### [Action item]
Set down, please, exactly the lines below that run from the line with "- A step was" to the line with "- VectorE's idle", both lines included.

START Records supplied

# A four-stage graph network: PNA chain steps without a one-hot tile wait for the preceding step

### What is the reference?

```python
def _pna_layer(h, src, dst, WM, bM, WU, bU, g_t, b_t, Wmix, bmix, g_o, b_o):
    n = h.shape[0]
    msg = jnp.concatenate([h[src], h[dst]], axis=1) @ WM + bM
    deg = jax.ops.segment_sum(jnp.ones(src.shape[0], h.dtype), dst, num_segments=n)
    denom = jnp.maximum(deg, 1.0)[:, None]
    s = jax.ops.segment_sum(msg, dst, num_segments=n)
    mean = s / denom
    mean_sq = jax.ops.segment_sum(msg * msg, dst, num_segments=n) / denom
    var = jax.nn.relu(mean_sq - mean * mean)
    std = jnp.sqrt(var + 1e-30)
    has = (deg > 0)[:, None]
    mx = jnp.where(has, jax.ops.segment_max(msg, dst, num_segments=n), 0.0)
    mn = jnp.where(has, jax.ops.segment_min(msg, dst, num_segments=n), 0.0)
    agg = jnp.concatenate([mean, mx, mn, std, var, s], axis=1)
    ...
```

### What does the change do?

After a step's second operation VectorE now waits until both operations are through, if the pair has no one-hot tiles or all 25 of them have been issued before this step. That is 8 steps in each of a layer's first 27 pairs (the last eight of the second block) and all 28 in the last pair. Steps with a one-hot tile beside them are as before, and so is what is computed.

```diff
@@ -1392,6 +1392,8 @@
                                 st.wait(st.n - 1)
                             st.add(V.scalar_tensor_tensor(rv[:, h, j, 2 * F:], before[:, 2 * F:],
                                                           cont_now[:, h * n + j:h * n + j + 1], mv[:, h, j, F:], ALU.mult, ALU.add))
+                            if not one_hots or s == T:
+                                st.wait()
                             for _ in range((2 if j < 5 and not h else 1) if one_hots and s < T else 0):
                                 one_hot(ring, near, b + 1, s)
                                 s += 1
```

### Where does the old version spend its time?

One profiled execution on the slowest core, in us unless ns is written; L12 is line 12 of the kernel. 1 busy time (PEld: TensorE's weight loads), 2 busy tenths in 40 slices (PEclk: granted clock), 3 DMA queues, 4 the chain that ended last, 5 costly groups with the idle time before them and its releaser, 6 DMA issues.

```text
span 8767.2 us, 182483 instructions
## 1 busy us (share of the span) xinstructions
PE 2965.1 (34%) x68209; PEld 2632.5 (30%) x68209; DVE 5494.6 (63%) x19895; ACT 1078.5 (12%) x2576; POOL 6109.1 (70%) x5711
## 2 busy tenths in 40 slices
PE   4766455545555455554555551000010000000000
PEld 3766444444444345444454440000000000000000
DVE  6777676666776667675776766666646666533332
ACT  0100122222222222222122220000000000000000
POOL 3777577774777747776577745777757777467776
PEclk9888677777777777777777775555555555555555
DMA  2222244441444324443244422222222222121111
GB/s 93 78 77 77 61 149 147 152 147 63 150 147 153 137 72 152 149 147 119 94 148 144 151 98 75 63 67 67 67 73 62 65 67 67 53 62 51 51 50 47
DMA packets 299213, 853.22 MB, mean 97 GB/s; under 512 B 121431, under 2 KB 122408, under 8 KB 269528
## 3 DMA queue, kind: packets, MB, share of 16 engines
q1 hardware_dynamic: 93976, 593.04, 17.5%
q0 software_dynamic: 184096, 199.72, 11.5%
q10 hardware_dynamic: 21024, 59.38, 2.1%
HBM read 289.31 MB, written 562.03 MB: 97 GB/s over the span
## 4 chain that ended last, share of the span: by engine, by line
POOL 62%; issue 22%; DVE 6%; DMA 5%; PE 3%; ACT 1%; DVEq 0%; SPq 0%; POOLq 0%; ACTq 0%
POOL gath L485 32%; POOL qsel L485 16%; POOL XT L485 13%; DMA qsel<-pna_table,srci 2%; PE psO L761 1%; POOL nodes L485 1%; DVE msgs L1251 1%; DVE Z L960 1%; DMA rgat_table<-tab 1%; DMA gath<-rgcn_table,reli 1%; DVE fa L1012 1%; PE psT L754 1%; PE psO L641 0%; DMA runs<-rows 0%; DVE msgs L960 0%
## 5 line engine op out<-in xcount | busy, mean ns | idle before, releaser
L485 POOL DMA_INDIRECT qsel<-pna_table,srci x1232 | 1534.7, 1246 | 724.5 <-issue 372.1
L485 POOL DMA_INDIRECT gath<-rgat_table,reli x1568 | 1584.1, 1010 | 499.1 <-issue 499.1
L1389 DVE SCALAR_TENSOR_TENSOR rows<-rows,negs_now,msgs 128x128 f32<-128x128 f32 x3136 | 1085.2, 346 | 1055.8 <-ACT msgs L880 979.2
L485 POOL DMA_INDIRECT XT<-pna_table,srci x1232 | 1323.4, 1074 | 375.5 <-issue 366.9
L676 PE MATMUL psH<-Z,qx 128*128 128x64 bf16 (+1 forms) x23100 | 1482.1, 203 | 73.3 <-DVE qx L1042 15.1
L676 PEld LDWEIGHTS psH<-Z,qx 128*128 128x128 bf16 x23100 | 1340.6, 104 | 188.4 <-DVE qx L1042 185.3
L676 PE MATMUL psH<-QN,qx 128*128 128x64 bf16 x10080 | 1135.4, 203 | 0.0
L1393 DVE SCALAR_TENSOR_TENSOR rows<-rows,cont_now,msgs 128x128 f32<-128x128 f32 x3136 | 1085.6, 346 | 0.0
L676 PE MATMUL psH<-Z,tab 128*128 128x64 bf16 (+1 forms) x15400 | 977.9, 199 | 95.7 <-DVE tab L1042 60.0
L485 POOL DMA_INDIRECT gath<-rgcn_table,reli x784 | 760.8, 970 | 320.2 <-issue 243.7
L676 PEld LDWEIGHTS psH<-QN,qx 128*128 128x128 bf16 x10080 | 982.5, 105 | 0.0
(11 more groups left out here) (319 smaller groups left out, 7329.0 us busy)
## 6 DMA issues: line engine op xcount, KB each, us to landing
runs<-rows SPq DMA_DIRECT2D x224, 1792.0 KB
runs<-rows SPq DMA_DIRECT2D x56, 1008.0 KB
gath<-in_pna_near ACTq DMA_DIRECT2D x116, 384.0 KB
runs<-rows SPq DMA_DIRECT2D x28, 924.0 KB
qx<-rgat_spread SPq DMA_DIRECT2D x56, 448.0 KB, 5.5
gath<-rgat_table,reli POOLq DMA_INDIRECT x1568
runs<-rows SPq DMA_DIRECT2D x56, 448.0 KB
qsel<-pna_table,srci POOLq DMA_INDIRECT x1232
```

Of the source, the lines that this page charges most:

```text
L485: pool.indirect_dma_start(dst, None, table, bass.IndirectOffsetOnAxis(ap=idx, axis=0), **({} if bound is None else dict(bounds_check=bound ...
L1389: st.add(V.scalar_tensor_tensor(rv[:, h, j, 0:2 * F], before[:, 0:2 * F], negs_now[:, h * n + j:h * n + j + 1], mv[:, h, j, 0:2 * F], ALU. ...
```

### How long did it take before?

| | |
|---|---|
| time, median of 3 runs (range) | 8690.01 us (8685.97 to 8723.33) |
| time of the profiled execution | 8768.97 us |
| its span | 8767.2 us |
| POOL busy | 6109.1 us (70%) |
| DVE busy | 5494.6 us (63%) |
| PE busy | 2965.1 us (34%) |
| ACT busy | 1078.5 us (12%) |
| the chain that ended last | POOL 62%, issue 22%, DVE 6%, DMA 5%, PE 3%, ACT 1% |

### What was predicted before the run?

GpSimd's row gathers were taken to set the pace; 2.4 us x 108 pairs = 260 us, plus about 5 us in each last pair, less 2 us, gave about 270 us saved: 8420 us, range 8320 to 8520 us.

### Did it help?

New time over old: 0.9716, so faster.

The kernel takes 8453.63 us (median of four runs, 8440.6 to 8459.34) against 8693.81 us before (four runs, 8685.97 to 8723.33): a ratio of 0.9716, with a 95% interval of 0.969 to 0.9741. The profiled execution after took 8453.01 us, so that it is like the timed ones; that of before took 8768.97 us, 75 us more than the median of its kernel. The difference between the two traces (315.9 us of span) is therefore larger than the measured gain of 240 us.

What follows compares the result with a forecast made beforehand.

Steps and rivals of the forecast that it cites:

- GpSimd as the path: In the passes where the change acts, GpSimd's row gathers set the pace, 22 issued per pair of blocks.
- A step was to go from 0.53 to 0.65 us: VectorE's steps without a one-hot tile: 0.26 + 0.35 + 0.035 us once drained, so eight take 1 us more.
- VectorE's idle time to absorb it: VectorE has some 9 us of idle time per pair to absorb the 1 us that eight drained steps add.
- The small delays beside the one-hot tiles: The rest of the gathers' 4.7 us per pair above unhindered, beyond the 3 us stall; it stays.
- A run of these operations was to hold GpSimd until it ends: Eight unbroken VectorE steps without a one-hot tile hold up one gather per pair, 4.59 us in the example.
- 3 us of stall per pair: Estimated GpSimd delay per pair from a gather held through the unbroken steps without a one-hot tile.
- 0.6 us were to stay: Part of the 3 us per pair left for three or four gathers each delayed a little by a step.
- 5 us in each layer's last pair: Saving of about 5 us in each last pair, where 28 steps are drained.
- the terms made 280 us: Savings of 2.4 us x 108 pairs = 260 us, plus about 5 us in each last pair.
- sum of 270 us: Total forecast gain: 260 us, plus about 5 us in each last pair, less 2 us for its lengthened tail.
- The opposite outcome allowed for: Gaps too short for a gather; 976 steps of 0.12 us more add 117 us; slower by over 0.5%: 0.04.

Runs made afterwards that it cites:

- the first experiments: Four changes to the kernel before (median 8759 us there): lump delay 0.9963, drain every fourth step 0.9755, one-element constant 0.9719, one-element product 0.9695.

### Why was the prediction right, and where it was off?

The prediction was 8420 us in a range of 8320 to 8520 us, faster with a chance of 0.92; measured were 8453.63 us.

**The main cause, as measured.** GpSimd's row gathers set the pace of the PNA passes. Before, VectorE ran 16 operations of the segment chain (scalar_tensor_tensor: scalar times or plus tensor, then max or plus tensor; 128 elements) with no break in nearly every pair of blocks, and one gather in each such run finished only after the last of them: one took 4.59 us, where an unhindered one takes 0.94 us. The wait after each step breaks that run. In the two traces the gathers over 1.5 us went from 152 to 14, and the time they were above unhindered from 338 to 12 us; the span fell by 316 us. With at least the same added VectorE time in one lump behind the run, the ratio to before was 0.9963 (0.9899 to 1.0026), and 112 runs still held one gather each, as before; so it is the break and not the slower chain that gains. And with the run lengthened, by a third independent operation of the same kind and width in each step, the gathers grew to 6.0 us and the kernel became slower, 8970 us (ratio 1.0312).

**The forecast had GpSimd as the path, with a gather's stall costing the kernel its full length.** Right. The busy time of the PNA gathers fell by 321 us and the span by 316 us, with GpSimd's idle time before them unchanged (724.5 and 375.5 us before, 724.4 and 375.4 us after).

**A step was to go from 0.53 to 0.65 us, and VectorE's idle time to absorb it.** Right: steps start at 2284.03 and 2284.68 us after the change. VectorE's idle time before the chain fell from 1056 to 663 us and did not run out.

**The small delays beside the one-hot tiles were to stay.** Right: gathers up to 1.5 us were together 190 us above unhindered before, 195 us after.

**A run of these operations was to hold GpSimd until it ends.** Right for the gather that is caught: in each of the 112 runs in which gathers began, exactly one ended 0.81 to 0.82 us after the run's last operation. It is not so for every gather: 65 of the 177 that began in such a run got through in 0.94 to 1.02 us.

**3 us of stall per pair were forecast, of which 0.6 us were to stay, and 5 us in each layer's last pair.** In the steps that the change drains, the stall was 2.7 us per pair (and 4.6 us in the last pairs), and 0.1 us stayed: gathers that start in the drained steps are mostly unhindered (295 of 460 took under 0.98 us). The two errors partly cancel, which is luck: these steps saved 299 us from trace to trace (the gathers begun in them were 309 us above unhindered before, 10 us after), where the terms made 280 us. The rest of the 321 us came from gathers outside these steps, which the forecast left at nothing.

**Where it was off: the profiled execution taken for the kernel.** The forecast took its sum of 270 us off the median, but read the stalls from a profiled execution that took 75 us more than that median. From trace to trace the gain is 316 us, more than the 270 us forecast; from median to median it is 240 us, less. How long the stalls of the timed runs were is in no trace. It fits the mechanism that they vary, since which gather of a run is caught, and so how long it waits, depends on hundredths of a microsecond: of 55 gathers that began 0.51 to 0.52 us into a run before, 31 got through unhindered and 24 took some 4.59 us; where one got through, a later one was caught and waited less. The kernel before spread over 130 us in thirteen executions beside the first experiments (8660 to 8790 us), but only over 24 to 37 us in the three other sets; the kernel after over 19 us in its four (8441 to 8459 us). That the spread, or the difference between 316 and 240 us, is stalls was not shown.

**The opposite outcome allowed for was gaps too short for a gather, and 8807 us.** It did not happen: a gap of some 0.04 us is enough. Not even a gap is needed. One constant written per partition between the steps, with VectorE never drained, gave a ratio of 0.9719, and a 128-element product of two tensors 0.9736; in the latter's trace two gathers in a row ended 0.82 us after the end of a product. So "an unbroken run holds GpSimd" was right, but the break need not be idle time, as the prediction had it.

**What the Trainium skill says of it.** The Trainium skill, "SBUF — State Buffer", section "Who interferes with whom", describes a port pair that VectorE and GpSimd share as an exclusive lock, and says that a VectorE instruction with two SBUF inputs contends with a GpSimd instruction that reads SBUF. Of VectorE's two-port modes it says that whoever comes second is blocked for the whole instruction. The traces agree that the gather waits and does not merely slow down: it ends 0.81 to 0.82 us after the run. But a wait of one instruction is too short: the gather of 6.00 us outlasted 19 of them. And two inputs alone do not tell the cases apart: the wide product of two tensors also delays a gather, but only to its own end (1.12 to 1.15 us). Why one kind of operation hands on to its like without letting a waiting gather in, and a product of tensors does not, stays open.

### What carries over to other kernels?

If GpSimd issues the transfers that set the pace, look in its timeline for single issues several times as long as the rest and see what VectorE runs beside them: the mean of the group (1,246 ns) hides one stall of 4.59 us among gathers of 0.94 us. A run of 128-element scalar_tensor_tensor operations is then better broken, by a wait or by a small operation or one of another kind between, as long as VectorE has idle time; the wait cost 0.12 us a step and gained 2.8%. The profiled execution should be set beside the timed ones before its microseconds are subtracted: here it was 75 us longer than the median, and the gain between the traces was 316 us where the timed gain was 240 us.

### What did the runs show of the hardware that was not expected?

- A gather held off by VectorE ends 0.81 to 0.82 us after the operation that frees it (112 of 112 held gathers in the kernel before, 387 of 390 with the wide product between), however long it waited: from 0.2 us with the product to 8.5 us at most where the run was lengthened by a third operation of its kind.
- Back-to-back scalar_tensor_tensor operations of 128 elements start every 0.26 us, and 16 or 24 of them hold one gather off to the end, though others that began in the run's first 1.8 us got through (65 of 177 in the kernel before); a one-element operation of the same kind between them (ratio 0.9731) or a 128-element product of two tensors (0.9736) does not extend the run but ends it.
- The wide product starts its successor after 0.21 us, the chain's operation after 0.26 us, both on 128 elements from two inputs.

END Records supplied
START Records supplied

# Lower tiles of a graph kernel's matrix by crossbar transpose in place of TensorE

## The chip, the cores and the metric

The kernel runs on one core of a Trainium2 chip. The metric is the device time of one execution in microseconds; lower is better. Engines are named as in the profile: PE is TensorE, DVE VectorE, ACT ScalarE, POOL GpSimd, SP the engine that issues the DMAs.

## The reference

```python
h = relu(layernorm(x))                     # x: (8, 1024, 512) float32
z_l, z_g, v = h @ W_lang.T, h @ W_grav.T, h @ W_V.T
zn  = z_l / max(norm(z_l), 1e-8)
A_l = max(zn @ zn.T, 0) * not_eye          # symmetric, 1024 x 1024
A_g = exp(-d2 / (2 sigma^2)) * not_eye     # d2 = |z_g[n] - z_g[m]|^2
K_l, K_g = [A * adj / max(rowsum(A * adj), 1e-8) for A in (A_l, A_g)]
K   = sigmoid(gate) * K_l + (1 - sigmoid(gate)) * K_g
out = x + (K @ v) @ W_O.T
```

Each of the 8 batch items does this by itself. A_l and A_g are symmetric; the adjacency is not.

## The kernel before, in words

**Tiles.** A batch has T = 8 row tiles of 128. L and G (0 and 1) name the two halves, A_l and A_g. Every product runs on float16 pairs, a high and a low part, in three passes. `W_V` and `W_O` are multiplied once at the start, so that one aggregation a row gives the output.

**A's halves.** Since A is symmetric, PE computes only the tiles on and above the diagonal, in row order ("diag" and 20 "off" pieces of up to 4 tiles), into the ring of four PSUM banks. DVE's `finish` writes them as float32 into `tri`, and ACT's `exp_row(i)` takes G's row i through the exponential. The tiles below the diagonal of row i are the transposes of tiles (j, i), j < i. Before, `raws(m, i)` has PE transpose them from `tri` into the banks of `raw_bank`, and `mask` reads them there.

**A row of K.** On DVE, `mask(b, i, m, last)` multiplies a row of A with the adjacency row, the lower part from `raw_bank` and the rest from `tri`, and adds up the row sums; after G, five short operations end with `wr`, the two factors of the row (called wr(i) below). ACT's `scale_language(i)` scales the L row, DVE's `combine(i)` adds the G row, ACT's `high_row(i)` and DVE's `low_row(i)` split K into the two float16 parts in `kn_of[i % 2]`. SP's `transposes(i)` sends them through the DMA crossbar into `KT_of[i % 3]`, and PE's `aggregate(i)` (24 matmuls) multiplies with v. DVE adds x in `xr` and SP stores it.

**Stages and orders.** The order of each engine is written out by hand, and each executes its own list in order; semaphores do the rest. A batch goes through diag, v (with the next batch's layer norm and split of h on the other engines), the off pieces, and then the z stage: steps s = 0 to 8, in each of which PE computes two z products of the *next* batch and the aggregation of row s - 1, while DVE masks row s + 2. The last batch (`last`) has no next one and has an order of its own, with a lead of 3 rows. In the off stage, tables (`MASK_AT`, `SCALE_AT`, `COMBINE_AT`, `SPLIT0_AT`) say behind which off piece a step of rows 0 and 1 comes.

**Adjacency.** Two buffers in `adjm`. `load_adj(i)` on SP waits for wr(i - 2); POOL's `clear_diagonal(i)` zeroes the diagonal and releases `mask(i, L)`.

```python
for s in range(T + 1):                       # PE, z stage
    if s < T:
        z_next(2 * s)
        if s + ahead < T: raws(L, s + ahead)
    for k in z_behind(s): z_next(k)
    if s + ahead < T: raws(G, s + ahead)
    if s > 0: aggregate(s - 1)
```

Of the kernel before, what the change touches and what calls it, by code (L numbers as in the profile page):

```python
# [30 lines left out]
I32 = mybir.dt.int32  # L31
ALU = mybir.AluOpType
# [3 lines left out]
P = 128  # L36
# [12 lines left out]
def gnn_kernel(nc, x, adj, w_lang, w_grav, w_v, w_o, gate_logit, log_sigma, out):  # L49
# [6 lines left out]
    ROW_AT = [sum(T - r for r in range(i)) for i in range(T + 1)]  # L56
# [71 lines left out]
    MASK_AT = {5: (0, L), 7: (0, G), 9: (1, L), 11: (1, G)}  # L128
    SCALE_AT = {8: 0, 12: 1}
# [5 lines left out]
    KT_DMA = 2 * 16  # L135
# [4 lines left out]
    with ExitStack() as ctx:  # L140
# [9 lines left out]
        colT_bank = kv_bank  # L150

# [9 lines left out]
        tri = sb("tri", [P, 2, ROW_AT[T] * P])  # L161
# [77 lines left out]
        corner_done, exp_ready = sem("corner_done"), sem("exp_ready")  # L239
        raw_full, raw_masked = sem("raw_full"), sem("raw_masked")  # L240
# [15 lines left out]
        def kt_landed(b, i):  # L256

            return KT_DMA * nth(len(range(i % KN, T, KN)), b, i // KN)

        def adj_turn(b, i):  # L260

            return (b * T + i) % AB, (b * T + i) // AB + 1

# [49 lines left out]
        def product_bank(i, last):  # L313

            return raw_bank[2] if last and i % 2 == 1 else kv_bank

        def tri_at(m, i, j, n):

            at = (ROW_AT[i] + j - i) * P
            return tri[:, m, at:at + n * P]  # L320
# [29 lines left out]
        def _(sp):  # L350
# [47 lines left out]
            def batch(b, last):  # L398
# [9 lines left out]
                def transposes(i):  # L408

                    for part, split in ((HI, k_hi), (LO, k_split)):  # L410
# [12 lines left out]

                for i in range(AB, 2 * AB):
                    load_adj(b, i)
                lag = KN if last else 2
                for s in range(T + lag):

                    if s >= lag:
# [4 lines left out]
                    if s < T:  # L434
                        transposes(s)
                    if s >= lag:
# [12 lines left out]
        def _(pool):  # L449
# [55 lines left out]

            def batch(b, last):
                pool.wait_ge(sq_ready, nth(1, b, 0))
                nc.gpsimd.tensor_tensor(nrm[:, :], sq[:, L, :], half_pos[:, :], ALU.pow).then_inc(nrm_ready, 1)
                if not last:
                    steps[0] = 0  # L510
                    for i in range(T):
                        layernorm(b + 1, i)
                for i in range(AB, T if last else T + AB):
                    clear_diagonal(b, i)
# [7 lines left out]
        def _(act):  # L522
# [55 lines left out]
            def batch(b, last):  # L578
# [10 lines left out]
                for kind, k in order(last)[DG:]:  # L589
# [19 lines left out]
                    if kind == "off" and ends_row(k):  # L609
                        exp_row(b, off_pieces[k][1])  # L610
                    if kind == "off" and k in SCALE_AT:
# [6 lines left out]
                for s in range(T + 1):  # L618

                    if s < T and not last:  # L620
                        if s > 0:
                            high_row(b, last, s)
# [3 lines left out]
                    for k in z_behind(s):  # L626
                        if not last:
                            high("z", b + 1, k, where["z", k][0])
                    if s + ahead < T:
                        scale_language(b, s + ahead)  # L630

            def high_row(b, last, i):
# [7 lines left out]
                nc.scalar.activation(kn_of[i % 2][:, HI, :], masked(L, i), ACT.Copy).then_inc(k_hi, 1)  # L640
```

END Records supplied

### [Answer below]
- A step was to go from 0.53 to 0.65 us: VectorE's steps without a one-hot tile: 0.26 + 0.35 + 0.035 us once drained, so eight take 1 us more.
- VectorE's idle time to absorb it: VectorE has some 9 us of idle time per pair to absorb the 1 us that eight drained steps add.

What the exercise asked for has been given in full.